[Dataset excerpts]
☆ ☆ ☆ ☆

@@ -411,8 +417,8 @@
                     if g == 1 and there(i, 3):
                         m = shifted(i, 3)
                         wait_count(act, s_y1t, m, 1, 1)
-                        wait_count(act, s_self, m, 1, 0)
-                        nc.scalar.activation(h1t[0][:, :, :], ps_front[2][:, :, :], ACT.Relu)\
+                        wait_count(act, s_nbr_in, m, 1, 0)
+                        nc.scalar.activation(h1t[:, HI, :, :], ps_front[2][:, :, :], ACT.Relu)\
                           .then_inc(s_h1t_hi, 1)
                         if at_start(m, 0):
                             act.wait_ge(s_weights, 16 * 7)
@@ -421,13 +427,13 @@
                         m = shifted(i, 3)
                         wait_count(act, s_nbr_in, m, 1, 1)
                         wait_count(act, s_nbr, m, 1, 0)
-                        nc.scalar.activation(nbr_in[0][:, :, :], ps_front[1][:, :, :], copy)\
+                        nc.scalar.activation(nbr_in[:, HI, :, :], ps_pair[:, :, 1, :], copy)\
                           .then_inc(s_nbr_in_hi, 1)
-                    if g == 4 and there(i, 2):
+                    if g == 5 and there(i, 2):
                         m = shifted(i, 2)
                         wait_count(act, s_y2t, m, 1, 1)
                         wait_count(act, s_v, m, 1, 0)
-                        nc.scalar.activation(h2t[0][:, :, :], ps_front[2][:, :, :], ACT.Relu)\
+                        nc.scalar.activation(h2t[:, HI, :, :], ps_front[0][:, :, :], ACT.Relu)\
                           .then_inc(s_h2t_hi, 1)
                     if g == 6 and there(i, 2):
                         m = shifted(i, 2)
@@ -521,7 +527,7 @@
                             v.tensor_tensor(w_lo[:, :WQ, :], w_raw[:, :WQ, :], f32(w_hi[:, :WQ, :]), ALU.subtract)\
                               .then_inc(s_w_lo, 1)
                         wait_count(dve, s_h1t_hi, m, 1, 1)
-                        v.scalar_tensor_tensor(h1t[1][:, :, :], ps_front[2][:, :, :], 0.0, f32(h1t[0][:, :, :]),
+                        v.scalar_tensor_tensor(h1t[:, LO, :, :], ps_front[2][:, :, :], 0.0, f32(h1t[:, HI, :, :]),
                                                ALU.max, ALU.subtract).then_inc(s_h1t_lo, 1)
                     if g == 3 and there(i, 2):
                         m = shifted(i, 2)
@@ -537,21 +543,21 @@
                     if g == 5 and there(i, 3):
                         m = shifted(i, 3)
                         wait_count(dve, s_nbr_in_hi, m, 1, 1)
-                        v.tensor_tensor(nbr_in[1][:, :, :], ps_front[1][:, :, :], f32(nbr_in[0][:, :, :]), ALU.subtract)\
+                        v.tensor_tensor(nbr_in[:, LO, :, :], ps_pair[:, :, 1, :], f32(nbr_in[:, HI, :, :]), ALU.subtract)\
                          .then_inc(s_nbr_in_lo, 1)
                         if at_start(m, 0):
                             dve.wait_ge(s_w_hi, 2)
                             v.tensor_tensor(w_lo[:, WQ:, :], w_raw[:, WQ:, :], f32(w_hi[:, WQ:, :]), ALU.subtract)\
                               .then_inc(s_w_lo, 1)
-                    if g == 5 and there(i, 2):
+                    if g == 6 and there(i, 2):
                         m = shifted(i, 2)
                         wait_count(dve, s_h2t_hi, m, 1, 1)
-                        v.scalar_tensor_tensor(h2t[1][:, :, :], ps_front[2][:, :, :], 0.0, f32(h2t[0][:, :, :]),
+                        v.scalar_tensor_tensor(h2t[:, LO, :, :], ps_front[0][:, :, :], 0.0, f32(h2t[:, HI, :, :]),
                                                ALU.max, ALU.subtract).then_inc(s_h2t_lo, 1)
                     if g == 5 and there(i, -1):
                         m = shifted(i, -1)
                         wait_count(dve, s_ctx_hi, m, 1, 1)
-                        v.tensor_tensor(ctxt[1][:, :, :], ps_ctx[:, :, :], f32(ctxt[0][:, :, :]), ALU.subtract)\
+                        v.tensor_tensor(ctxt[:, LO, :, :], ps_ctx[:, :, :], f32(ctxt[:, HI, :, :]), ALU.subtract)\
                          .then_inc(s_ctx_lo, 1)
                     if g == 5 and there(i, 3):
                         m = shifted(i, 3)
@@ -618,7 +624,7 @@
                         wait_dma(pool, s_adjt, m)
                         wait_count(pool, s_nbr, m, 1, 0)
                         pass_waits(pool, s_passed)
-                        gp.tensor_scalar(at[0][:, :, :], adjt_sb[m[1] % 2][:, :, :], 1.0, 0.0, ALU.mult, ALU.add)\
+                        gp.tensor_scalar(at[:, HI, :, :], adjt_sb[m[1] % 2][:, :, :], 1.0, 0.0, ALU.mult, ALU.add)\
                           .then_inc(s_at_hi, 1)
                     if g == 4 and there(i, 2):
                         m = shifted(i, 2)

☆ ☆ ☆ ☆

## [Task instructions]
Word for word, transcribe all of the entries shown above.

## [Exercise answer]
@@ -411,8 +417,8 @@
                     if g == 1 and there(i, 3):
                         m = shifted(i, 3)
                         wait_count(act, s_y1t, m, 1, 1)
-                        wait_count(act, s_self, m, 1, 0)
-                        nc.scalar.activation(h1t[0][:, :, :], ps_front[2][:, :, :], ACT.Relu)\
+                        wait_count(act, s_nbr_in, m, 1, 0)
+                        nc.scalar.activation(h1t[:, HI, :, :], ps_front[2][:, :, :], ACT.Relu)\
                           .then_inc(s_h1t_hi, 1)
                         if at_start(m, 0):
                             act.wait_ge(s_weights, 16 * 7)
@@ -421,13 +427,13 @@
                         m = shifted(i, 3)
                         wait_count(act, s_nbr_in, m, 1, 1)
                         wait_count(act, s_nbr, m, 1, 0)
-                        nc.scalar.activation(nbr_in[0][:, :, :], ps_front[1][:, :, :], copy)\
+                        nc.scalar.activation(nbr_in[:, HI, :, :], ps_pair[:, :, 1, :], copy)\
                           .then_inc(s_nbr_in_hi, 1)
-                    if g == 4 and there(i, 2):
+                    if g == 5 and there(i, 2):
                         m = shifted(i, 2)
                         wait_count(act, s_y2t, m, 1, 1)
                         wait_count(act, s_v, m, 1, 0)
-                        nc.scalar.activation(h2t[0][:, :, :], ps_front[2][:, :, :], ACT.Relu)\
+                        nc.scalar.activation(h2t[:, HI, :, :], ps_front[0][:, :, :], ACT.Relu)\
                           .then_inc(s_h2t_hi, 1)
                     if g == 6 and there(i, 2):
                         m = shifted(i, 2)
@@ -521,7 +527,7 @@
                             v.tensor_tensor(w_lo[:, :WQ, :], w_raw[:, :WQ, :], f32(w_hi[:, :WQ, :]), ALU.subtract)\
                               .then_inc(s_w_lo, 1)
                         wait_count(dve, s_h1t_hi, m, 1, 1)
-                        v.scalar_tensor_tensor(h1t[1][:, :, :], ps_front[2][:, :, :], 0.0, f32(h1t[0][:, :, :]),
+                        v.scalar_tensor_tensor(h1t[:, LO, :, :], ps_front[2][:, :, :], 0.0, f32(h1t[:, HI, :, :]),
                                                ALU.max, ALU.subtract).then_inc(s_h1t_lo, 1)
                     if g == 3 and there(i, 2):
                         m = shifted(i, 2)
@@ -537,21 +543,21 @@
                     if g == 5 and there(i, 3):
                         m = shifted(i, 3)
                         wait_count(dve, s_nbr_in_hi, m, 1, 1)
-                        v.tensor_tensor(nbr_in[1][:, :, :], ps_front[1][:, :, :], f32(nbr_in[0][:, :, :]), ALU.subtract)\
+                        v.tensor_tensor(nbr_in[:, LO, :, :], ps_pair[:, :, 1, :], f32(nbr_in[:, HI, :, :]), ALU.subtract)\
                          .then_inc(s_nbr_in_lo, 1)
                         if at_start(m, 0):
                             dve.wait_ge(s_w_hi, 2)
                             v.tensor_tensor(w_lo[:, WQ:, :], w_raw[:, WQ:, :], f32(w_hi[:, WQ:, :]), ALU.subtract)\
                               .then_inc(s_w_lo, 1)
-                    if g == 5 and there(i, 2):
+                    if g == 6 and there(i, 2):
                         m = shifted(i, 2)
                         wait_count(dve, s_h2t_hi, m, 1, 1)
-                        v.scalar_tensor_tensor(h2t[1][:, :, :], ps_front[2][:, :, :], 0.0, f32(h2t[0][:, :, :]),
+                        v.scalar_tensor_tensor(h2t[:, LO, :, :], ps_front[0][:, :, :], 0.0, f32(h2t[:, HI, :, :]),
                                                ALU.max, ALU.subtract).then_inc(s_h2t_lo, 1)
                     if g == 5 and there(i, -1):
                         m = shifted(i, -1)
                         wait_count(dve, s_ctx_hi, m, 1, 1)
-                        v.tensor_tensor(ctxt[1][:, :, :], ps_ctx[:, :, :], f32(ctxt[0][:, :, :]), ALU.subtract)\
+                        v.tensor_tensor(ctxt[:, LO, :, :], ps_ctx[:, :, :], f32(ctxt[:, HI, :, :]), ALU.subtract)\
                          .then_inc(s_ctx_lo, 1)
                     if g == 5 and there(i, 3):
                         m = shifted(i, 3)
@@ -618,7 +624,7 @@
                         wait_dma(pool, s_adjt, m)
                         wait_count(pool, s_nbr, m, 1, 0)
                         pass_waits(pool, s_passed)
-                        gp.tensor_scalar(at[0][:, :, :], adjt_sb[m[1] % 2][:, :, :], 1.0, 0.0, ALU.mult, ALU.add)\
+                        gp.tensor_scalar(at[:, HI, :, :], adjt_sb[m[1] % 2][:, :, :], 1.0, 0.0, ALU.mult, ALU.add)\
                           .then_inc(s_at_hi, 1)
                     if g == 4 and there(i, 2):
                         m = shifted(i, 2)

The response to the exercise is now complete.